Friday, February 10, 2012

Finally Finding My Roots

I was born and raised in Los Angeles.  When I was one year old, we moved from the city to the San Fernando Valley.  I am a true Valley Girl.  Even though I am a native Angelino, I never felt like I belonged here.

My parents moved to L.A. from Israel in the late 60s, before either my sister or I were born.  Growing up in a house with immigrant parents played a big part in why I did not feel rooted here.  After all, we did not have any family history here.  Our family history was in Jerusalem; it was in Poland and Russia.  It was not here in L.A.  I am a big history buff.  I love old things: antique furniture, archaeological artifacts (I wanted to be an archaeologist as a kid), buildings and houses with a history, people with stories to tell.  I have always been attracted to the sense of being part of something larger than myself; of somehow being connected to other people whom I have never met.  Perhaps this slight obsession with all things historical came about precisely because I had no sense of familial history here or perhaps this obsession is what caused me to be so aware of how unattached I was to Los Angeles in particular and the United States as a whole.

My father came from an old Jerusalem family.  They date themselves in Jerusalem to roughly around the time of the Spanish Inquisition (1492), when the Jews were forced to either convert to Christianity or leave the country.  His ancestors moved to Jerusalem, just prior to the era of the Ottoman rule there.  I grew up hearing stories of my father's youth, of his father and grandfather who lived in the Old City, of what it was like to be part of an ever-growing nation, of the more well-to-do Jewish families who lived in his neighborhood of Rechavia, where you could always here a violin or piano being played as you walked down the street.  These stories filled my mind with romantic ideas of truly belonging somewhere, of truly being part of a people and of a land.

My mother's story is the polar opposite.  She was born to two Polish parents who fled Poland during the Nazi terror.  They ended up in a Russian labor camp, where she was born, and where they remained until after the war.  After six years and numerous countries, they finally made their way to the new country of Israel in 1949.  My mother always felt that she had the stigma of new immigrant stamped on her.  In Israel at the time (and possibly still today to an extent), there was a certain automatic nobility associated with having been born there; and the more generations back your family could go, the higher your status.

Even though so many of my schoolmates had parents from other countries (after all, America is also a country of immigrants), I still felt different somehow.  In fact, even though I very obviously had perfect English, other kids in school often thought I was from France (not sure why France, but I liked it).
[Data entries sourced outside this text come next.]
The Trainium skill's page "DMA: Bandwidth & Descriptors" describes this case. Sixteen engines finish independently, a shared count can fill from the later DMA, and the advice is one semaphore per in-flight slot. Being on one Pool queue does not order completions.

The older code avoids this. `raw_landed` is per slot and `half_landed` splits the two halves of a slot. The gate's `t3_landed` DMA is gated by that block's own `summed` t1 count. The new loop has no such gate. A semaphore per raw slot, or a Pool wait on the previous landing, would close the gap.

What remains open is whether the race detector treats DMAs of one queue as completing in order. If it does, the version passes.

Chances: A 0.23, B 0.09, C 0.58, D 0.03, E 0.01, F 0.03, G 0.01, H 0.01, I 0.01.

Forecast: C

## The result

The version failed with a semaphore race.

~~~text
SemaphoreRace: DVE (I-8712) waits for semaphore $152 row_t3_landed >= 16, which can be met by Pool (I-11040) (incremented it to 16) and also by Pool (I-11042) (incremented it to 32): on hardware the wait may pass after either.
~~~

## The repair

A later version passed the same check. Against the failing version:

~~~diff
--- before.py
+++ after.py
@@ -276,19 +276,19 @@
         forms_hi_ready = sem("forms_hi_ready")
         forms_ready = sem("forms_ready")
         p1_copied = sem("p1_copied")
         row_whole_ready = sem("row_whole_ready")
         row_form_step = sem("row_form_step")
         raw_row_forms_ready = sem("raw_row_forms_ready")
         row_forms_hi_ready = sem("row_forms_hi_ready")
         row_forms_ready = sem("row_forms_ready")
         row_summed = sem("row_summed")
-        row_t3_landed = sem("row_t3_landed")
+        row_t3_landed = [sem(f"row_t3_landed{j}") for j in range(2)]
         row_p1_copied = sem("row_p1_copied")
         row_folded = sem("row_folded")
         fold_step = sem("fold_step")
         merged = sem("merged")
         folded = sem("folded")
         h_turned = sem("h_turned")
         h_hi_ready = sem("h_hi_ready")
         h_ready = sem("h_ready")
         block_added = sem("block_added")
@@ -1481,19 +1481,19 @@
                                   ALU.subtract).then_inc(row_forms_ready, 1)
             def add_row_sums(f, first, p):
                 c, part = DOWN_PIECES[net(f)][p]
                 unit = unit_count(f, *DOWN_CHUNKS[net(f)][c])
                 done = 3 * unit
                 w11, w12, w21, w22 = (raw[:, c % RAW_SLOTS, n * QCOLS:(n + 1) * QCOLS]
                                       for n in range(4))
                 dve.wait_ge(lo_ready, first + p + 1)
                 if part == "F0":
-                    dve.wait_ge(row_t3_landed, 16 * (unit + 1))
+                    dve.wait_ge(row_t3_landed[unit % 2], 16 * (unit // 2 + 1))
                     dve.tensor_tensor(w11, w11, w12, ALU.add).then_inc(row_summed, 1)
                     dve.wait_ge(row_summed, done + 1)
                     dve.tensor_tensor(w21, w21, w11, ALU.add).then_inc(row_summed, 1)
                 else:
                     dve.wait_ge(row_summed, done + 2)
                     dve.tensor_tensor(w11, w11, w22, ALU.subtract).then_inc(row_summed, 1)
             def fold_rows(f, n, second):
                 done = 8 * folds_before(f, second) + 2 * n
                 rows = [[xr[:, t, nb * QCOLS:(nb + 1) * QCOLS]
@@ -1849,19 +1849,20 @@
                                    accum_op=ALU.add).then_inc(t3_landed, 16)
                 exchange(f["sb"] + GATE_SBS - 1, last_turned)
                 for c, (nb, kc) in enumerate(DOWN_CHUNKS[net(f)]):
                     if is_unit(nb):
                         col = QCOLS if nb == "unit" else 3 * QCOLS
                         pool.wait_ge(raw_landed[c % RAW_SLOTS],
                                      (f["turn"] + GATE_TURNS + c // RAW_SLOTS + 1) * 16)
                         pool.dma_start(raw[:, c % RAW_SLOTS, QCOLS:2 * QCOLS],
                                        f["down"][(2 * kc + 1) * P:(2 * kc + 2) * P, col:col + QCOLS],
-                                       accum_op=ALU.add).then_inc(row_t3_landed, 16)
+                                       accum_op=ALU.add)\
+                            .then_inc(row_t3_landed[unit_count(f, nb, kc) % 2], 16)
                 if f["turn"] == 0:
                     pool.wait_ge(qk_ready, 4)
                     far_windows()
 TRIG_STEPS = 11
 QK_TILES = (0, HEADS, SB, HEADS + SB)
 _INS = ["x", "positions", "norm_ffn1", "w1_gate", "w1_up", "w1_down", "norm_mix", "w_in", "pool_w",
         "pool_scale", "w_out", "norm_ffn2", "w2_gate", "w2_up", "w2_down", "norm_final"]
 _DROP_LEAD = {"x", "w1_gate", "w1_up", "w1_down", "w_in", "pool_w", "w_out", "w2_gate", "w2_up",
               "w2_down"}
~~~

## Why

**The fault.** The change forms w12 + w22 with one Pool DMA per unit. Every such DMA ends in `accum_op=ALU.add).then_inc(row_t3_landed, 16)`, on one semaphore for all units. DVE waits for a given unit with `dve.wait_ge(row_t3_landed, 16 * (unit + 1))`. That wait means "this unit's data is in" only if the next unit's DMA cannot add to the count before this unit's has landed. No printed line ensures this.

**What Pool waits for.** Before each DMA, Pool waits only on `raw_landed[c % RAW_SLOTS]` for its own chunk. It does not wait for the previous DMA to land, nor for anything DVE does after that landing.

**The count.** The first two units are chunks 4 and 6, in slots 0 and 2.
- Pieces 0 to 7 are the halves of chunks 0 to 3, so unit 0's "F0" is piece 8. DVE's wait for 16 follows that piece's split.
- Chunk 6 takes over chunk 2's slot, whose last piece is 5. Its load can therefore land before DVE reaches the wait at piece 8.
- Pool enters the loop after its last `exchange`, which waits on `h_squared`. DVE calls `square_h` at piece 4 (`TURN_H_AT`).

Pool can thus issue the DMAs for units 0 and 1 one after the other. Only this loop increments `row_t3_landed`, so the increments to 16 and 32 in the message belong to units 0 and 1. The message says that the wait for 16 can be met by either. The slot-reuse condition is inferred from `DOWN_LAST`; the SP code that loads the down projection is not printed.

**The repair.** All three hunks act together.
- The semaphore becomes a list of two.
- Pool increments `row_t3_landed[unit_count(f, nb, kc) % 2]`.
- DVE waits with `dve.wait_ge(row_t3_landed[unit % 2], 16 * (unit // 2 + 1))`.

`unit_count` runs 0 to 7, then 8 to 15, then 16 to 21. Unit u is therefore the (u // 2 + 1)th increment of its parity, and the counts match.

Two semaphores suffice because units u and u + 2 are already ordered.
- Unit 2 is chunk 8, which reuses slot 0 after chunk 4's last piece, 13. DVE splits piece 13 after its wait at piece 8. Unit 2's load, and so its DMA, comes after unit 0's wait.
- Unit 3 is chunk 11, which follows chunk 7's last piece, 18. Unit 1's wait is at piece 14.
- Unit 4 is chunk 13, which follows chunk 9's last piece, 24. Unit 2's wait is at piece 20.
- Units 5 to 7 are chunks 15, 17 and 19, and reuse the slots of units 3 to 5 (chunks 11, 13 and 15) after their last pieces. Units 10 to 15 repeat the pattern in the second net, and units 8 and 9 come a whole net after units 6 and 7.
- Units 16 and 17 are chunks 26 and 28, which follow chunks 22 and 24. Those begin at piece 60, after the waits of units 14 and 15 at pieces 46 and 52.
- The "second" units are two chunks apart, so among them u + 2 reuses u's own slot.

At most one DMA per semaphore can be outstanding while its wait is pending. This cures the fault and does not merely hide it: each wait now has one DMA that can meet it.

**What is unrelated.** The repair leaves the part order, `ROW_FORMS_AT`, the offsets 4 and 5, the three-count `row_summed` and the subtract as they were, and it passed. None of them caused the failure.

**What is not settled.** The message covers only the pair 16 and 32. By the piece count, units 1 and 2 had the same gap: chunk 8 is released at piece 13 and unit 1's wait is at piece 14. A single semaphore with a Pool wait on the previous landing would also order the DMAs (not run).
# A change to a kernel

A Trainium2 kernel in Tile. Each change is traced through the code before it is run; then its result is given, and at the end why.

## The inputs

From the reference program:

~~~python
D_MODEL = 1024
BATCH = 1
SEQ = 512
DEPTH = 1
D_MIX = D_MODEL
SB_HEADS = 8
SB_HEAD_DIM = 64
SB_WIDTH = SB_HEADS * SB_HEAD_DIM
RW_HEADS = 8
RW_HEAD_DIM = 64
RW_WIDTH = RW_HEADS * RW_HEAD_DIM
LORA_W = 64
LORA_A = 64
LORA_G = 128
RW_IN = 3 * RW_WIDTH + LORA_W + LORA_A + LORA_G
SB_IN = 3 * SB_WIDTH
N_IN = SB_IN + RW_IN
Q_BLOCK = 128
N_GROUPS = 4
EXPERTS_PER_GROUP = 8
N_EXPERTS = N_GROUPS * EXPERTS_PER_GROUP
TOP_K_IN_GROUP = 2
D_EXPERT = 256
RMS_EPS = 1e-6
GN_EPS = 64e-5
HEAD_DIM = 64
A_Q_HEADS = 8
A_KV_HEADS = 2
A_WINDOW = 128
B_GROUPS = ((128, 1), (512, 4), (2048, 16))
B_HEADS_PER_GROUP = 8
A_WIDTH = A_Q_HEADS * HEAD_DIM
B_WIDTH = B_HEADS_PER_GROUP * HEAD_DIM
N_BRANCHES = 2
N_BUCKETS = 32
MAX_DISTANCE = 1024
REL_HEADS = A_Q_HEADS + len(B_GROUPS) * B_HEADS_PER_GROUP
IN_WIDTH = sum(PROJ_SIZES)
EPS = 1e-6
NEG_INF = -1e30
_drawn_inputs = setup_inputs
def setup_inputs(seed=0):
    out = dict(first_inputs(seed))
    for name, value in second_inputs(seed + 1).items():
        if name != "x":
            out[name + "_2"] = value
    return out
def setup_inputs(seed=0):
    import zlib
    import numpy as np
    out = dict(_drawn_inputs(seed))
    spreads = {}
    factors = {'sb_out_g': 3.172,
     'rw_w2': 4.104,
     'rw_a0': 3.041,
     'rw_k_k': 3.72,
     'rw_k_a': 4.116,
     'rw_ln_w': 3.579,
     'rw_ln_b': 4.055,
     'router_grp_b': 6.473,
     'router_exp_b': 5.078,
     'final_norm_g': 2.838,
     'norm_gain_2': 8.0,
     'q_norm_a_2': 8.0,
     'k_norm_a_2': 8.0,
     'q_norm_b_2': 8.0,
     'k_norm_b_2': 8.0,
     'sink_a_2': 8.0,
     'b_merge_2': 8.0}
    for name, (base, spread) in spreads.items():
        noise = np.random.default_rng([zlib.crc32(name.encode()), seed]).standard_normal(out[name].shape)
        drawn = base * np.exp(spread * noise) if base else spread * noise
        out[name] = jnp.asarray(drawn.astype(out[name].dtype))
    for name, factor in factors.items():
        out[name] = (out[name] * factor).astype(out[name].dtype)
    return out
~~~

And when I attended university in Israel, my fellow students often though I was Canadian: because I was "too nice to be from L.A." ;-).  This just reinforced my sense of not belonging here.

In my search for roots, I moved to Israel after high school.  I immediately fell in love.  I lived in Jerusalem, I walked the streets my father had walked as a boy.  His sister still lives in the same apartment building she and my father were born in, which their father had built.  I would go on weekends to visit my maternal grandmother, aunt and cousins in the city where my mother grew up, Acco.  Even without all this, I felt an intense sense of being part of history by just being in Israel.  I'm not quite sure how any Jewish person can be there and not feel it.  As detached as one might be from Judaism, all Jews are still part of the Jewish people's over 5000 years of history!  Jerusalem is over 3000 years old, Acco is over 4000.  Here in Los Angeles, I get excited by a house that was built in the 1920s or 1930s and still has its original charm, so you can imagine how something that is thousands of years old makes me feel.

I ended up moving back to L.A.  The place I never felt I belonged in and vowed I would not raise children in, the country to which it was difficult for me to feel connected.  The reason for my return here is in my previous posting, To My Dad, so I won't go into it now.

I lived 18 years here, moved away for a while and returned almost 10 years ago.  That's a total of 28 years living here.  I now am married with three amazing children.  My mother and sister are here.  My husband's family is here.  And yet, it is still a little difficult for me to call it 'home'.

Recently, though, I experienced something I had never experienced before.  I was at my father's house with my youngest, who is 19 months old.  My little Adam was ambling around the house, exploring the rooms, running down the hallway.  I was following him when it hit me: I was just a few months younger than he is now when my parents bought the house.  That was me toddling around the house 37 years ago!  That exact same house, those exact same floors (my father never remodeled - which is a whole other entry in itself).  All of a sudden, I felt rooted.  I had a history.  My children are second generation Americans; they are second generation Angelinos!

So while my family does not go generations back in the United States, and our history here is relatively short, I still have a connection and a story of my own.  I was born here, my children were born here, my father died and is buried here.  Like the majority of American's, I will always have an attachment to another place, but I am also attached here.  I also belong here.